Sara and I went out for a run today. Three times 12 minutes, with a two minute break in between. It was day one of her second running schedule. The first one helped her to run 30 minutes. This one will double it up.
She has a goal, or better two goals. Goal one is running 10 kilometers in Sussex, Spring next year. That race isn’t just 10k, it also has 400 meters of altitude. If she succeeds there, she wants to run the 11 kilometer Dolomiti Extreme trail run next summer. That one has 680 metres of altitude.
Training schedule
Her goals are my goals. Or better, it’s my goal to get her fit and trained at the starting line. Which means as much as I have to make her a second running schedule. Which is a fun thing, don’t get me wrong. I just have to do it. And that’s not always easy for me. I’m very good at procrastinating. I kind of need a deadline. I think that’s why working at a daily newspaper was so good for me.
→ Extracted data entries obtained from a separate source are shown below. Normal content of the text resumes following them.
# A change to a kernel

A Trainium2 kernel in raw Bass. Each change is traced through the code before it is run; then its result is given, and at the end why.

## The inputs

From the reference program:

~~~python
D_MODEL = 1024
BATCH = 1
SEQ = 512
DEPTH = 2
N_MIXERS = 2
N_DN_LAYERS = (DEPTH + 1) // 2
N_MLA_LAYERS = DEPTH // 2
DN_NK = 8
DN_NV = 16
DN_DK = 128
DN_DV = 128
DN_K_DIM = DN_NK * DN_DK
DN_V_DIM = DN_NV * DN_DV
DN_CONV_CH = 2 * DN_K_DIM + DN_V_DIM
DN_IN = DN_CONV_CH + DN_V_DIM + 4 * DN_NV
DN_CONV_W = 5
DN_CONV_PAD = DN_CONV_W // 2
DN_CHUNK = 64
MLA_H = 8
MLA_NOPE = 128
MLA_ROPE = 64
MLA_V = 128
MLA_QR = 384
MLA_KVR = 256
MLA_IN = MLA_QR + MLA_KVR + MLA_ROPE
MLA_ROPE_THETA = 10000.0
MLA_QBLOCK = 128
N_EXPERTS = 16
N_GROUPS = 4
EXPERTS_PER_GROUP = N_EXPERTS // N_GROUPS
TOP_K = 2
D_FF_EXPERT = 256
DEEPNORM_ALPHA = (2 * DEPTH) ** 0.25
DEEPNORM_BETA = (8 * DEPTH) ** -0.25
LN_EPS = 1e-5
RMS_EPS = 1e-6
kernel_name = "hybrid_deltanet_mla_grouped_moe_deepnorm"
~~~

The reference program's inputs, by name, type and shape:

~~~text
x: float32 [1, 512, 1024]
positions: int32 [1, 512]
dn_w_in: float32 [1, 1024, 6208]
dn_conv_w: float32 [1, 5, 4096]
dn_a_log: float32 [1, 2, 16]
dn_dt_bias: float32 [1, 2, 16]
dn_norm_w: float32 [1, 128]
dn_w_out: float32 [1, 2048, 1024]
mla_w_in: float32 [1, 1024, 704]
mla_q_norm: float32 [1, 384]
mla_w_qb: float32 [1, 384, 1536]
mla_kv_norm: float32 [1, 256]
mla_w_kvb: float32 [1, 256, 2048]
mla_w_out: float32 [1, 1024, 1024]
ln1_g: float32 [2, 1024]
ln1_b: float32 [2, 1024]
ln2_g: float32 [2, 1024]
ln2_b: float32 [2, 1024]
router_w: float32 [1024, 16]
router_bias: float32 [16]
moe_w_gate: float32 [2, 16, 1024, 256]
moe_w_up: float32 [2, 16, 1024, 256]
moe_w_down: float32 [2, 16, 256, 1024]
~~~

So the last couple of weeks, I’ve postponed making her second running schedule. I wanted to, but I didn’t have the inspiration. Yesterday I finally did. I decided to break the goal into two parts. First a schedule to run an hour. After that a schedule to run 10 kilometers.
Easy goal
Okay, running for an hour might mean she can run 10 kilometers. But that’s not important for now. What is important is being able to run for 60 minutes. That’s an easier goal than 10 kilometers. I think focusing on distance is the wrong focus in the beginning. An hour is always an hour, no matter how fast you run. 10 kilometers can sometimes be 40 minutes, but other times more than an hour. It easily leads to competing with yourself. Wanting to be faster than last time. In the beginning you don’t want to be fast. You just want to run. Slow, preferably. It’s all about building your engine. I will tell you more about that soon.
Ardennes
When she’s able to run an hour, we will focus on her 10 kilometer race in Sussex, which means going to the Ardennes a couple of times. We need altitude. The Ardennes is where we can find that. RELATED: The biggest lessons from the Bear Trail I think it would also be good if she’s able to run 15 kilometers by the time she is going to do the race. Don’t tell her, it will freak her out. But if she knows she can do 15k, 10 kilometers is going to sound easy. It’s a little mental trick I like to build into a training schedule.
I did it in her first 30 minute schedule as well. She ran once 4 times 8 minutes. A total of 32 minutes. So when she had to do her final run of 30 minutes in one go, she already knew she could do it. She just hadn’t done it in one go yet. That was the only difference.
I have it in mind for my own training schedule as well. I will run 50 kilometers in Sussex. That means in training I will have one weekend, where I do 25 kilometers two days in a row. If I can do that, I should be able to run 50 kilometers in one go as well. It’s just a little mental thing, but then again, isn’t running as much mentally as physically?